* **WHAT NEEDS TO BE DONE**:
Below are records; copy every line among them that contains the word "build".

* **RECORDS SUPPLIED**:
┄┄┄┄┄┄

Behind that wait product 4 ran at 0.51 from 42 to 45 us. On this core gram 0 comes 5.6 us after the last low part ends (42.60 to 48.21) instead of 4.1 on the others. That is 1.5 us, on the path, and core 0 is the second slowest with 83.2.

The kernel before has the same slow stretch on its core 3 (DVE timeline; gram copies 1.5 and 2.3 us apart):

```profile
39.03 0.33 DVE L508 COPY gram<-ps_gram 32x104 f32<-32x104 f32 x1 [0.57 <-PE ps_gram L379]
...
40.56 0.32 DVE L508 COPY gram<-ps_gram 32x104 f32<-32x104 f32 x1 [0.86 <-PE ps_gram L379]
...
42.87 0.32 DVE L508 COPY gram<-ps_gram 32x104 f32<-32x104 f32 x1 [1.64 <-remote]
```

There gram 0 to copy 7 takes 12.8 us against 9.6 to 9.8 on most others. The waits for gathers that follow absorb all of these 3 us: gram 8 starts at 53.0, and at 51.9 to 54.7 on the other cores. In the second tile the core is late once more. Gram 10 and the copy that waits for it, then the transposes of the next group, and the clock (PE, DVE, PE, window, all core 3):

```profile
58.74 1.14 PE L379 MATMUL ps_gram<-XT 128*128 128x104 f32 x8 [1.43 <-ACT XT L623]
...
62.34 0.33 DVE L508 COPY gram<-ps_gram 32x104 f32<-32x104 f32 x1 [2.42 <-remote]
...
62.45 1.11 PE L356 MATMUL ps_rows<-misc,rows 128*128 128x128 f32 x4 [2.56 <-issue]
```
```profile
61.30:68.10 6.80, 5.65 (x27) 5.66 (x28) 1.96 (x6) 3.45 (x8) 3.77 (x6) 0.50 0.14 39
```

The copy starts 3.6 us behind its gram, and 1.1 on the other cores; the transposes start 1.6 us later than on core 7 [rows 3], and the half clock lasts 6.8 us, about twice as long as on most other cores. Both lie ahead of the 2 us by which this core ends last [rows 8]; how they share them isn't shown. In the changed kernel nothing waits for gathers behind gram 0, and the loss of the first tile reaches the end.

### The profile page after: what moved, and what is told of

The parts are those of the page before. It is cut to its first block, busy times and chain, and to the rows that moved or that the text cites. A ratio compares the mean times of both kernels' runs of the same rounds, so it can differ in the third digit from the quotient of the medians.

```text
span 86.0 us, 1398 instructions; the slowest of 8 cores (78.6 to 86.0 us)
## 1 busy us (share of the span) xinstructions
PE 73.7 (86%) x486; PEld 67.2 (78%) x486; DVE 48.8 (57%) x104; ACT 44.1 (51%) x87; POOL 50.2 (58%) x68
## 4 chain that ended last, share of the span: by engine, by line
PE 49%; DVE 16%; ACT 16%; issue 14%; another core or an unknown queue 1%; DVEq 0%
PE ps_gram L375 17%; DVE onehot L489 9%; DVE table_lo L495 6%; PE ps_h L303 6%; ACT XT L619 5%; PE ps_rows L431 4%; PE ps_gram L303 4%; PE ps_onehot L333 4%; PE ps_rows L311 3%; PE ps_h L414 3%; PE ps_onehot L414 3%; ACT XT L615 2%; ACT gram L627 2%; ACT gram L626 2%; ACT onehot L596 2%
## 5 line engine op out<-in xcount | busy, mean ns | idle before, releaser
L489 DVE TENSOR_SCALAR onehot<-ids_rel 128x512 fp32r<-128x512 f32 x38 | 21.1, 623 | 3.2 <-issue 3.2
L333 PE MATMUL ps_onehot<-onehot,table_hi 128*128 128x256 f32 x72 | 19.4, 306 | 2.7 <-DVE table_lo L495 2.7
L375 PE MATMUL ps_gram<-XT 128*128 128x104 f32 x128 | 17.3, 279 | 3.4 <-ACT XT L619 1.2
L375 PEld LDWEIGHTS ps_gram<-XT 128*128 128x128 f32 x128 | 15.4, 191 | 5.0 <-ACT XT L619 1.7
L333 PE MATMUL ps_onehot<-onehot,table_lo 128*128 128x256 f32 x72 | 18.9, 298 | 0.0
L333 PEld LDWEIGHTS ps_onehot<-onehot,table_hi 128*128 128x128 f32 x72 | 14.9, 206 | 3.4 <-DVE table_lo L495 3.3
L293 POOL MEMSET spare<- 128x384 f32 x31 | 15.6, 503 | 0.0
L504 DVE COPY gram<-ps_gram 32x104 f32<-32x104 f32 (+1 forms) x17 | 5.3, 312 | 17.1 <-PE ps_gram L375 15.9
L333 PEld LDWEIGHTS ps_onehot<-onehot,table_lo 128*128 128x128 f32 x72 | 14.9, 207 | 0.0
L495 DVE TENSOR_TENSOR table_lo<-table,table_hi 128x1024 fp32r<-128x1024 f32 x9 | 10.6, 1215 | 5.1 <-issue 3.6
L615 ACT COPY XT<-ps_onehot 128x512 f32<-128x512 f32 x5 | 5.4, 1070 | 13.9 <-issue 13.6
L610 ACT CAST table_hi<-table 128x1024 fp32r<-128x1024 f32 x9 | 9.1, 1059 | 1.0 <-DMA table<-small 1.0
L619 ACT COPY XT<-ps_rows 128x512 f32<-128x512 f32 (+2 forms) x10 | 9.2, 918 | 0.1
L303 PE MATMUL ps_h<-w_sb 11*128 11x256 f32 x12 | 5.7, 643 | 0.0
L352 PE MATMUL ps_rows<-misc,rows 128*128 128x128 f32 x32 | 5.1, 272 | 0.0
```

┄┄┄┄┄┄

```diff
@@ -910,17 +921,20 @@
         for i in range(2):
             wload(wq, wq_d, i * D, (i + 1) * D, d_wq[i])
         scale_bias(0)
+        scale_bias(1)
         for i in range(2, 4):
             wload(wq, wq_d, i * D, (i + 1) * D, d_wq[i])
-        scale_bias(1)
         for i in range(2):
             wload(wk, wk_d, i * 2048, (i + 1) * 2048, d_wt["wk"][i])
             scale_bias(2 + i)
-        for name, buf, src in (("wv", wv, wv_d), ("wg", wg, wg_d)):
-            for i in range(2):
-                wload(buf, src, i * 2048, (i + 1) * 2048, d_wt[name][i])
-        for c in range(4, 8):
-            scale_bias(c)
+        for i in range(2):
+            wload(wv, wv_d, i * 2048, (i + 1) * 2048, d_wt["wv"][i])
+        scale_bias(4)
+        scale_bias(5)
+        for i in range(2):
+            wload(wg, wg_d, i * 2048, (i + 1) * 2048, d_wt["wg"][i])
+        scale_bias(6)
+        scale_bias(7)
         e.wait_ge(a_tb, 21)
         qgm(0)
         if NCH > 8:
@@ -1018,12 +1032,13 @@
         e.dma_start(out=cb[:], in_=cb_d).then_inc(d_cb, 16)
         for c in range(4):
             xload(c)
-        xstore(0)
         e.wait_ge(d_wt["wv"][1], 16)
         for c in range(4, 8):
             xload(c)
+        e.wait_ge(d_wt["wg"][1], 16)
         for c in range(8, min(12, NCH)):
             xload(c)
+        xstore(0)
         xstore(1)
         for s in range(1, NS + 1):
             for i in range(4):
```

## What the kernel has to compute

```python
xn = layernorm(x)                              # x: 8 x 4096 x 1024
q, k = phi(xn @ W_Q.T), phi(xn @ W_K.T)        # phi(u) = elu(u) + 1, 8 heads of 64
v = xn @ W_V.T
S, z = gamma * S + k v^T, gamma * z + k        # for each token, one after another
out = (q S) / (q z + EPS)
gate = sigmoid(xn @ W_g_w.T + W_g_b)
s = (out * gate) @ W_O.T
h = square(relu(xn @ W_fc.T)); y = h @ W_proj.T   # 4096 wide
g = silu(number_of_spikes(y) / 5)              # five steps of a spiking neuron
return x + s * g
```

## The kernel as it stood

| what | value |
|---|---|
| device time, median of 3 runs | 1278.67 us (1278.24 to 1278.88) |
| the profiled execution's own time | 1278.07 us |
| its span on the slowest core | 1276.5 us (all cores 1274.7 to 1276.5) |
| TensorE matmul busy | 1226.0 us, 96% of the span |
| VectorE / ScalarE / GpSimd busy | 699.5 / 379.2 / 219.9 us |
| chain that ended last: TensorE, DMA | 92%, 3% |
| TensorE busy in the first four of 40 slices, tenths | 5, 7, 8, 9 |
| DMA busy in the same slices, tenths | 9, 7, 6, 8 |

┄┄┄┄┄┄

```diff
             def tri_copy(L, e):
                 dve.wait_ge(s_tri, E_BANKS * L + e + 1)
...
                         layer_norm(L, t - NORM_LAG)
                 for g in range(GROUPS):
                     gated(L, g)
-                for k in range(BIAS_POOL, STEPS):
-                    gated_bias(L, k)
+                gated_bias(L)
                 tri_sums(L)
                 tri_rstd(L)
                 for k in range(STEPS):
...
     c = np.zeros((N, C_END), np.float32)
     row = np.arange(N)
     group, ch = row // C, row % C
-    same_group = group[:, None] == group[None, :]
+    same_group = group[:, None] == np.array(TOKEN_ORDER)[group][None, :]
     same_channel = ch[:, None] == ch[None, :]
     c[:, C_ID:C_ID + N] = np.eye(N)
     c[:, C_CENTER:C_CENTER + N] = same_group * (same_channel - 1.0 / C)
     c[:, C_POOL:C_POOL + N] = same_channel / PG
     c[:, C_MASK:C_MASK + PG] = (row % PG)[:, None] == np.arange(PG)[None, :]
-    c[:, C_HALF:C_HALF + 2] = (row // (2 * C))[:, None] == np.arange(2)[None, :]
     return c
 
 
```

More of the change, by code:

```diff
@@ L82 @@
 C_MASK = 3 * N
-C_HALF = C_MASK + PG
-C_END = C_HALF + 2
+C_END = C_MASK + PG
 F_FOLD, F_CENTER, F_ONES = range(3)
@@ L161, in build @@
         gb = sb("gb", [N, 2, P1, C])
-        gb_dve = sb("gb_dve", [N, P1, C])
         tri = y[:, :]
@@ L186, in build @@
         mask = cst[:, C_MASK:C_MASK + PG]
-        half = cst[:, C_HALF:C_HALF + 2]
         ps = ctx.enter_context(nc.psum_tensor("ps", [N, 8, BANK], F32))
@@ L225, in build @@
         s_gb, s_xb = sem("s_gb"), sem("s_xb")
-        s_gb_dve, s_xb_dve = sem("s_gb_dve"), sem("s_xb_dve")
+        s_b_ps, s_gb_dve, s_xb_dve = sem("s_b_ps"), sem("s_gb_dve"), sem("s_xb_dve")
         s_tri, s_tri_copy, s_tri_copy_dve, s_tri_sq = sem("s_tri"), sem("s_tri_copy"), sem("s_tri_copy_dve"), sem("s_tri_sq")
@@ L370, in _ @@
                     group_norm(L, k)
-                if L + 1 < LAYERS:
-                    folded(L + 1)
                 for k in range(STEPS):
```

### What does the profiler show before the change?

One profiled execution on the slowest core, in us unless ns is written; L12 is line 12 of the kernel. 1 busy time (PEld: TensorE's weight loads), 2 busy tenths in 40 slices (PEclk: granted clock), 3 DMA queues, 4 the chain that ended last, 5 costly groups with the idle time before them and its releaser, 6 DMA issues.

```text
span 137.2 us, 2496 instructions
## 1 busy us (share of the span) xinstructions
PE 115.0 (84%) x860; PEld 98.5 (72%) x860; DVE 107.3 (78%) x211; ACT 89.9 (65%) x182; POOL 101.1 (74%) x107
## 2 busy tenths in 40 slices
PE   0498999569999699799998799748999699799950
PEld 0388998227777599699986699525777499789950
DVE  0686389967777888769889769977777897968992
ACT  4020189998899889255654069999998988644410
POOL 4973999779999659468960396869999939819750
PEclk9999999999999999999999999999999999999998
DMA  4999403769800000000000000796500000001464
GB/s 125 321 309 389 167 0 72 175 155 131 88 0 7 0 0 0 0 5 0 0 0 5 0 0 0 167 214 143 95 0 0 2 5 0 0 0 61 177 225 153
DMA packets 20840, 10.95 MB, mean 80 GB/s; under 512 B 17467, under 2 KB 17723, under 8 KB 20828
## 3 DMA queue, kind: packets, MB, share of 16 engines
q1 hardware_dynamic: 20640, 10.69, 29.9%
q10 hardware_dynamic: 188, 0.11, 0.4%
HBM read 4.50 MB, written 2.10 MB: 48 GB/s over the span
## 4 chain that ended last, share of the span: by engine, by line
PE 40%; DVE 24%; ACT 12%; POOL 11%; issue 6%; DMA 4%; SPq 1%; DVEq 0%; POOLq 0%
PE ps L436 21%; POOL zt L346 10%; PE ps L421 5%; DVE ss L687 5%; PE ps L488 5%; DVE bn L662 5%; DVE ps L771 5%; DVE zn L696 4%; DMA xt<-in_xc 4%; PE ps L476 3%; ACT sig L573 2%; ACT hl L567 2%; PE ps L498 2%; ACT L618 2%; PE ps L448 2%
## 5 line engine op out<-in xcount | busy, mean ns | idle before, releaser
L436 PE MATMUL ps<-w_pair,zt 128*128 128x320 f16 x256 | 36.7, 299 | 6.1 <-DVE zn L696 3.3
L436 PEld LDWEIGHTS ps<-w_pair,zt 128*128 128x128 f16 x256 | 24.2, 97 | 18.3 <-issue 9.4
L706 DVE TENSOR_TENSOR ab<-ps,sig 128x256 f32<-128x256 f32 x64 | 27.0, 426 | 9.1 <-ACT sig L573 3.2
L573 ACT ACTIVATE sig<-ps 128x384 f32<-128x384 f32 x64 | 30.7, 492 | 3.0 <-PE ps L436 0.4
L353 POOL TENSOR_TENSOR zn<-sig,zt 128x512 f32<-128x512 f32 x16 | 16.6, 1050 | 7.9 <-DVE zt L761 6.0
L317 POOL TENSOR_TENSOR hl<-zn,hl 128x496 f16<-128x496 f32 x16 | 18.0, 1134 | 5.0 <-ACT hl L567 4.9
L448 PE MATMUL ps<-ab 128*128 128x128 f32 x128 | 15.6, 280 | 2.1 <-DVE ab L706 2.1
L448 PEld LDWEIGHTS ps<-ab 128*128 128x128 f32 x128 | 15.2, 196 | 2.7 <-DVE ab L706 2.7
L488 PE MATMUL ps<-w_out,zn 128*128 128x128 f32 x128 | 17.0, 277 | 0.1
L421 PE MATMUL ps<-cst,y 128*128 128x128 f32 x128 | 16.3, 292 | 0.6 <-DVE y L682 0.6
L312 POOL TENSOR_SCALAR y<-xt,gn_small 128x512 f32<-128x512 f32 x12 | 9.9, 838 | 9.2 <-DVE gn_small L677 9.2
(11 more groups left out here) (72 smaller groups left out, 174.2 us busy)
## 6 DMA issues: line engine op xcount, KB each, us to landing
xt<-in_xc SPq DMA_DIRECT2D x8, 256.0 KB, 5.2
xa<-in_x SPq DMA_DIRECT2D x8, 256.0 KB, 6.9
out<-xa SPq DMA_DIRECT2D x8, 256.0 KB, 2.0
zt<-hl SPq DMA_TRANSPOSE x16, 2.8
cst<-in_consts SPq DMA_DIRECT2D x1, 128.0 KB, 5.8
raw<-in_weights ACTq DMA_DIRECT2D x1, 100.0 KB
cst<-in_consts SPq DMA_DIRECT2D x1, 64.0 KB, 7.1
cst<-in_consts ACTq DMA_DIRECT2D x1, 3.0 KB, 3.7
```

┄┄┄┄┄┄

* **OUTPUT OF THE EXERCISE**:
@@ L161, in build @@
@@ L186, in build @@
@@ L225, in build @@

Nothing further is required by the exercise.